AFTER CONSIDERABLE delay and intramural debate, the Obama administration rolled out a new Sudan policy this week that proposes a judicious balancing of carrots and sticks to change the behavior of Sudan’s government. In other instances, President Obama’s penchant for engaging in dialogue with nasty regimes may prove savvy. In the case of Sudan’s president, Omar al-Bashir, it is all too likely that engagement will end up looking naive.
The goals of Obama’s policy are the right ones - to end the humanitarian tragedies suffered by the people of Darfur; to make sure the Bashir regime keeps its commitments to hold a referendum in 2011 that would likely lead to independence for southern Sudan; and to prevent Sudan from becoming a sanctuary for terrorists. But the chances Bashir will accommodate Obama’s good intentions are closer to none than slim.
The past performances of Bashir’s regime form an unmistakable pattern. His army and the proxy militia known as janjaweed have bombed and burned villages in Darfur, raping and massacring villagers. They have caused the deaths of more than 300,000 people and the uprooting of about 3 million. All the while Bashir, who is under indictment at the International Criminal Court for crimes against humanity and war crimes, has been fending off international efforts to end the genocide.

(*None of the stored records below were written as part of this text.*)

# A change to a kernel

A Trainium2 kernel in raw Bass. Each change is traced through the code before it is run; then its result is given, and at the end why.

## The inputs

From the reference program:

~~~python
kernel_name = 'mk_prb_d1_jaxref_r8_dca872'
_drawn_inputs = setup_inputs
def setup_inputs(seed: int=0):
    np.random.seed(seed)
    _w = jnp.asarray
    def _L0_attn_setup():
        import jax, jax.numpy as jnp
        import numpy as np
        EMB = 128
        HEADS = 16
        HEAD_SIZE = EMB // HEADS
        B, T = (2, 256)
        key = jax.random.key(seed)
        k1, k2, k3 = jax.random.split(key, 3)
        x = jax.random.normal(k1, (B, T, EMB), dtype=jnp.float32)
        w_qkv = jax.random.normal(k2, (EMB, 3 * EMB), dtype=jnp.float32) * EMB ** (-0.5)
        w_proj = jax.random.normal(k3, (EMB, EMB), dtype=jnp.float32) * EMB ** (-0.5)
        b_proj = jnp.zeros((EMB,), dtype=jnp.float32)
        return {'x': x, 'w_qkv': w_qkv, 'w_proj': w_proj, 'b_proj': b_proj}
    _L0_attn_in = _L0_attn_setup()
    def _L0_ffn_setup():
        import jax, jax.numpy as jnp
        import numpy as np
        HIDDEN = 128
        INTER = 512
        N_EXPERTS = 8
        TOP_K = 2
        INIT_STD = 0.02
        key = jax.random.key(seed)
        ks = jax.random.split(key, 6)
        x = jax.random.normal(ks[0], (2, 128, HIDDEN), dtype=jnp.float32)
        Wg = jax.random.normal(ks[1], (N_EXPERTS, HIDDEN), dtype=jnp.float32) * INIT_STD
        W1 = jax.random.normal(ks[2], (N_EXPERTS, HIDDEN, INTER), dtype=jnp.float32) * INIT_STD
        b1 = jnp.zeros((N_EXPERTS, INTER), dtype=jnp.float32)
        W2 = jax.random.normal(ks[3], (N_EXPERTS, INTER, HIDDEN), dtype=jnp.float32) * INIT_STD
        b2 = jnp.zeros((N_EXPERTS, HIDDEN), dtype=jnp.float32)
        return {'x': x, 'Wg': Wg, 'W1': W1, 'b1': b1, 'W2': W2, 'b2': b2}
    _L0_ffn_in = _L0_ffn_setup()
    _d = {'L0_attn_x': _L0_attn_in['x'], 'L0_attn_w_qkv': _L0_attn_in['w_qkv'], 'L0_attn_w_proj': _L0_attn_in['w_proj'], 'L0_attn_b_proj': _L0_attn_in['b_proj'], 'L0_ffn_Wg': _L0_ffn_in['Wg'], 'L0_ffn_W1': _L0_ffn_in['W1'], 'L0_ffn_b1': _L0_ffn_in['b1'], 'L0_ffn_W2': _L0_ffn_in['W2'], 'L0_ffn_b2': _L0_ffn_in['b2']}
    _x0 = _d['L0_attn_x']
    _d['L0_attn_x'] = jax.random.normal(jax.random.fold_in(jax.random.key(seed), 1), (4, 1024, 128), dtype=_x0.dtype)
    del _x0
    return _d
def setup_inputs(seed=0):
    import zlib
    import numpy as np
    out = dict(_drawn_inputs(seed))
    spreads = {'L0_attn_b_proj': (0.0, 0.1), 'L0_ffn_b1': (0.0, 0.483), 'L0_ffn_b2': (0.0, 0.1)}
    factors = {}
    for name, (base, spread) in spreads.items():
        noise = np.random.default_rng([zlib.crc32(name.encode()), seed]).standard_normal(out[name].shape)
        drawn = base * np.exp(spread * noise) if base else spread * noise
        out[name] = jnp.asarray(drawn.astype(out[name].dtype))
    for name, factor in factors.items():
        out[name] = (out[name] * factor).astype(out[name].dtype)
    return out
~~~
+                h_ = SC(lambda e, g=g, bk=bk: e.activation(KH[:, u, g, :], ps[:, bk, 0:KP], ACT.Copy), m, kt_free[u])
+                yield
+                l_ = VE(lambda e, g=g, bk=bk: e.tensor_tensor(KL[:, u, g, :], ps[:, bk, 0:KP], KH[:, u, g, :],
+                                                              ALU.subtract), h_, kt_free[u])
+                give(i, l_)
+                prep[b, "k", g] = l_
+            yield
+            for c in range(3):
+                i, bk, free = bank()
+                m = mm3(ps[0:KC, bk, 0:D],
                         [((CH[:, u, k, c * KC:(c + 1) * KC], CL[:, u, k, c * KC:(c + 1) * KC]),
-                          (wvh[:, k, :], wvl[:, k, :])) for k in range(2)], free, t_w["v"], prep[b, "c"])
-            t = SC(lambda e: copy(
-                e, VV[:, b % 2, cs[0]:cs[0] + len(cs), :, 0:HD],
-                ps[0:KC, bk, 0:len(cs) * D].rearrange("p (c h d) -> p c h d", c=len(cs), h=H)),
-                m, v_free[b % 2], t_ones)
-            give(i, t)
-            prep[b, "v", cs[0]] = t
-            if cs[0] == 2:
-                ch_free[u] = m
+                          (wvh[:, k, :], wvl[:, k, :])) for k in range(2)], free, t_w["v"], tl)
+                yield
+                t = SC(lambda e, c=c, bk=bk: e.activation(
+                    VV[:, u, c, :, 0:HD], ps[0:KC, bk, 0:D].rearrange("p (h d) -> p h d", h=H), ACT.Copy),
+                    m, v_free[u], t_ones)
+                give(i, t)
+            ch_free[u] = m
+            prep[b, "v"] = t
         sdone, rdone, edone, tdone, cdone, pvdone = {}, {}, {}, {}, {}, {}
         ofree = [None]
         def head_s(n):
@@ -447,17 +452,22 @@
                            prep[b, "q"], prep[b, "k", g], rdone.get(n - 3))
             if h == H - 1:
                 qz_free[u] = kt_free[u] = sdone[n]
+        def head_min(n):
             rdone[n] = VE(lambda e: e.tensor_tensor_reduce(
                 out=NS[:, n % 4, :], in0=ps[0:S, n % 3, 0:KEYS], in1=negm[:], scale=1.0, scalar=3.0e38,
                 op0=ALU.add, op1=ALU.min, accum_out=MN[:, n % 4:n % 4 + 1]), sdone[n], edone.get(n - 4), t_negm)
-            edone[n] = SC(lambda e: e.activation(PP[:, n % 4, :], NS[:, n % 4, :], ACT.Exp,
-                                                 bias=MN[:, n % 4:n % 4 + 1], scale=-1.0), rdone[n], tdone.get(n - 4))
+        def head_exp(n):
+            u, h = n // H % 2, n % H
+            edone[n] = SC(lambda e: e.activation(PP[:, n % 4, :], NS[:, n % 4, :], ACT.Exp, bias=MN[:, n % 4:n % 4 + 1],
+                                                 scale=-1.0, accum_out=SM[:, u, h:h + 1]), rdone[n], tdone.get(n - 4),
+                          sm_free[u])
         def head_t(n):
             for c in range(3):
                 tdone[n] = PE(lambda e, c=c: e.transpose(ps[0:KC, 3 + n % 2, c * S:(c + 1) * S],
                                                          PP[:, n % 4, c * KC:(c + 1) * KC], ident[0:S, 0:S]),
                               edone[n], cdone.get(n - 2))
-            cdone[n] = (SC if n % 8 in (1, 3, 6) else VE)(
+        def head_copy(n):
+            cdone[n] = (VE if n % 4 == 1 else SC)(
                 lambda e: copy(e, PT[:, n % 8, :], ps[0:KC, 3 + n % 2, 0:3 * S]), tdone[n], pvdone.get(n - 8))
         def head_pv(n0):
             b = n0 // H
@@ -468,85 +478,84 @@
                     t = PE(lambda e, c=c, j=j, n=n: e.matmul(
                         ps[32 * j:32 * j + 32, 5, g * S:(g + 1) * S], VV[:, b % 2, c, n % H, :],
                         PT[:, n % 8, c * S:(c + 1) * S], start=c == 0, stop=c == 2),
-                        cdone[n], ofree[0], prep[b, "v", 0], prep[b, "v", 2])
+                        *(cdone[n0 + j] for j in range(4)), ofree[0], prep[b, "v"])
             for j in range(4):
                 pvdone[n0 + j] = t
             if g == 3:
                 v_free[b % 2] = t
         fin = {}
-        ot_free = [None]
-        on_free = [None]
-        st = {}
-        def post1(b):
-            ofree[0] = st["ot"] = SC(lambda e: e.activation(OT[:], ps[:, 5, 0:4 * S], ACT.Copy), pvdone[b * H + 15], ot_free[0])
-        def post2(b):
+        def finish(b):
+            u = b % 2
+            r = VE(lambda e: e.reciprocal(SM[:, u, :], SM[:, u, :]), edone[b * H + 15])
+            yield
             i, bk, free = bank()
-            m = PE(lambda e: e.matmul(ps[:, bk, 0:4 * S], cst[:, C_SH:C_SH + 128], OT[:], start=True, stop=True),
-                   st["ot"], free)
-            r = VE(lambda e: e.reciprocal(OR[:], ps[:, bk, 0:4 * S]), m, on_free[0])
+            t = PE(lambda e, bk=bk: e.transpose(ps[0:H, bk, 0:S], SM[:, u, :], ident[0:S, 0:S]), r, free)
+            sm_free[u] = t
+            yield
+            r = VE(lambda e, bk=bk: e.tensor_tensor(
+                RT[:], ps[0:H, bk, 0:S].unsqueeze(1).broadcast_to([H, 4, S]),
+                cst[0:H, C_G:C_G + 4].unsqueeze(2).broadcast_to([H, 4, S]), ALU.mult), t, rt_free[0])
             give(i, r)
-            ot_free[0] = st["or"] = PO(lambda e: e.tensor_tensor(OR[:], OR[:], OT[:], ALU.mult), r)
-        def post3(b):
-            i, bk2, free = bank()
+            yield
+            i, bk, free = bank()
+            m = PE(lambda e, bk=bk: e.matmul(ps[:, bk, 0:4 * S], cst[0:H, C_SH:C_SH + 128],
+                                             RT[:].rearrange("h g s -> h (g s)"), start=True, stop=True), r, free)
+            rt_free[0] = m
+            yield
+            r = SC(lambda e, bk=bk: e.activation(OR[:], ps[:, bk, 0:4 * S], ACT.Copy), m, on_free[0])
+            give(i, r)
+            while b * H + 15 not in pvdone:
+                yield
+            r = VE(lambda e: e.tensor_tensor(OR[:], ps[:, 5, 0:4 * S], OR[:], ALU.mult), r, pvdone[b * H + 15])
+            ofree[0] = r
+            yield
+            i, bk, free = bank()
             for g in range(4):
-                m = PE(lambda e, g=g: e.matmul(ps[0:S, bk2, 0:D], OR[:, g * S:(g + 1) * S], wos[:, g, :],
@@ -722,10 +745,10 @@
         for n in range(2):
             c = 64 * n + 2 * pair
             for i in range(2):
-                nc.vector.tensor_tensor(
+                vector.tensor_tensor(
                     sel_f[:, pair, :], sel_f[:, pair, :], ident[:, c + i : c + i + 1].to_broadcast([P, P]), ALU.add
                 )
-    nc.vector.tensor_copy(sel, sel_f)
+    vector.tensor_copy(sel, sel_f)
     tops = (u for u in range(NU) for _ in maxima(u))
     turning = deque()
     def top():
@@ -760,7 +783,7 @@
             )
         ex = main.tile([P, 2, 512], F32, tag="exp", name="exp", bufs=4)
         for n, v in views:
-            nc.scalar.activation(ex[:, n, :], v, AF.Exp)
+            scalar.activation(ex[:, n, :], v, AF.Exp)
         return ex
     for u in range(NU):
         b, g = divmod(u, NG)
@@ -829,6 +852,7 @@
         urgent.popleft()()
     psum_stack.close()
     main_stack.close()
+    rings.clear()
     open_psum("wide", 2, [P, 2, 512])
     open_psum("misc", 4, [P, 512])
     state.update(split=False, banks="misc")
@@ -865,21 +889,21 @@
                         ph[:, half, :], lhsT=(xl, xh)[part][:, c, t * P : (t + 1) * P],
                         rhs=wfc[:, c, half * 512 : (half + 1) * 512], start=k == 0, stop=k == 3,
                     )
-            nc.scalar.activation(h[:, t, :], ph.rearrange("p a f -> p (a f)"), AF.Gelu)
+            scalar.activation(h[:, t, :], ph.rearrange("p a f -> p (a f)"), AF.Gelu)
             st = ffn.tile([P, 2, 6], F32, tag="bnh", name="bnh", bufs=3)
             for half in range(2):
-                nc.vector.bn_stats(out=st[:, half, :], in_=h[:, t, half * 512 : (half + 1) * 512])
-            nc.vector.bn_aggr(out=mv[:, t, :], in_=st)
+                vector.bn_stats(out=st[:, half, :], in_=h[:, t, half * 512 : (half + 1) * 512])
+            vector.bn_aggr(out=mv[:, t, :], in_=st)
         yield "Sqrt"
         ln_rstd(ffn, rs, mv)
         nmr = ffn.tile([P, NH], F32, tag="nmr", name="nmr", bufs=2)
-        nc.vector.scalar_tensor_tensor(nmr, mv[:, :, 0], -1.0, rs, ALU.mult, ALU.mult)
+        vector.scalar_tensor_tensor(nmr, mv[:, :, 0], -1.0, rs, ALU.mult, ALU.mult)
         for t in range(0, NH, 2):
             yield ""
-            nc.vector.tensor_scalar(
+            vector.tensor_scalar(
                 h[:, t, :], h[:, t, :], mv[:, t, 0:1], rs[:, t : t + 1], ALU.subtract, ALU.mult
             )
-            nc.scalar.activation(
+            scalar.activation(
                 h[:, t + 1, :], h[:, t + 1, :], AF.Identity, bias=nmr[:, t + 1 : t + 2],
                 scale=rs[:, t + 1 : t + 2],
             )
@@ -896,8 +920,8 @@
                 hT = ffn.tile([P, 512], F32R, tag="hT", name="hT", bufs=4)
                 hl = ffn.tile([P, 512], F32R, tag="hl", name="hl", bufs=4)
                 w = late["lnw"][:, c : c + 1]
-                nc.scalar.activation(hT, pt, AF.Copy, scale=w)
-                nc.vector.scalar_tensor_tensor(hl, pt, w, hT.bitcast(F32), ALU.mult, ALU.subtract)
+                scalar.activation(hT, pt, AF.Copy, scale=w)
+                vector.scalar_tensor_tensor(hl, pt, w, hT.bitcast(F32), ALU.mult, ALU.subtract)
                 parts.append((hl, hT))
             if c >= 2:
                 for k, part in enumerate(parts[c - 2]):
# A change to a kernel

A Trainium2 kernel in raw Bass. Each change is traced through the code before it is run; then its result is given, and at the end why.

He makes promises but then stalls on implementing them. He allows aid organizations to operate in Darfur and then exposes them to assaults or kicks them out of the country. His unchanging practice is to preserve his power and to go on burning down villages, securing all of Sudan’s oil reserves for his regime, and crushing the least sign of regional or ethnic resistance.
Whether to keep Bashir guessing or to shield itself from premature carping, the administration has added a “secret annex’’ to its Sudan policy detailing the rewards and punishments that are to be meted out to Bashir. We have to hope the punishments are potent and ready to hand.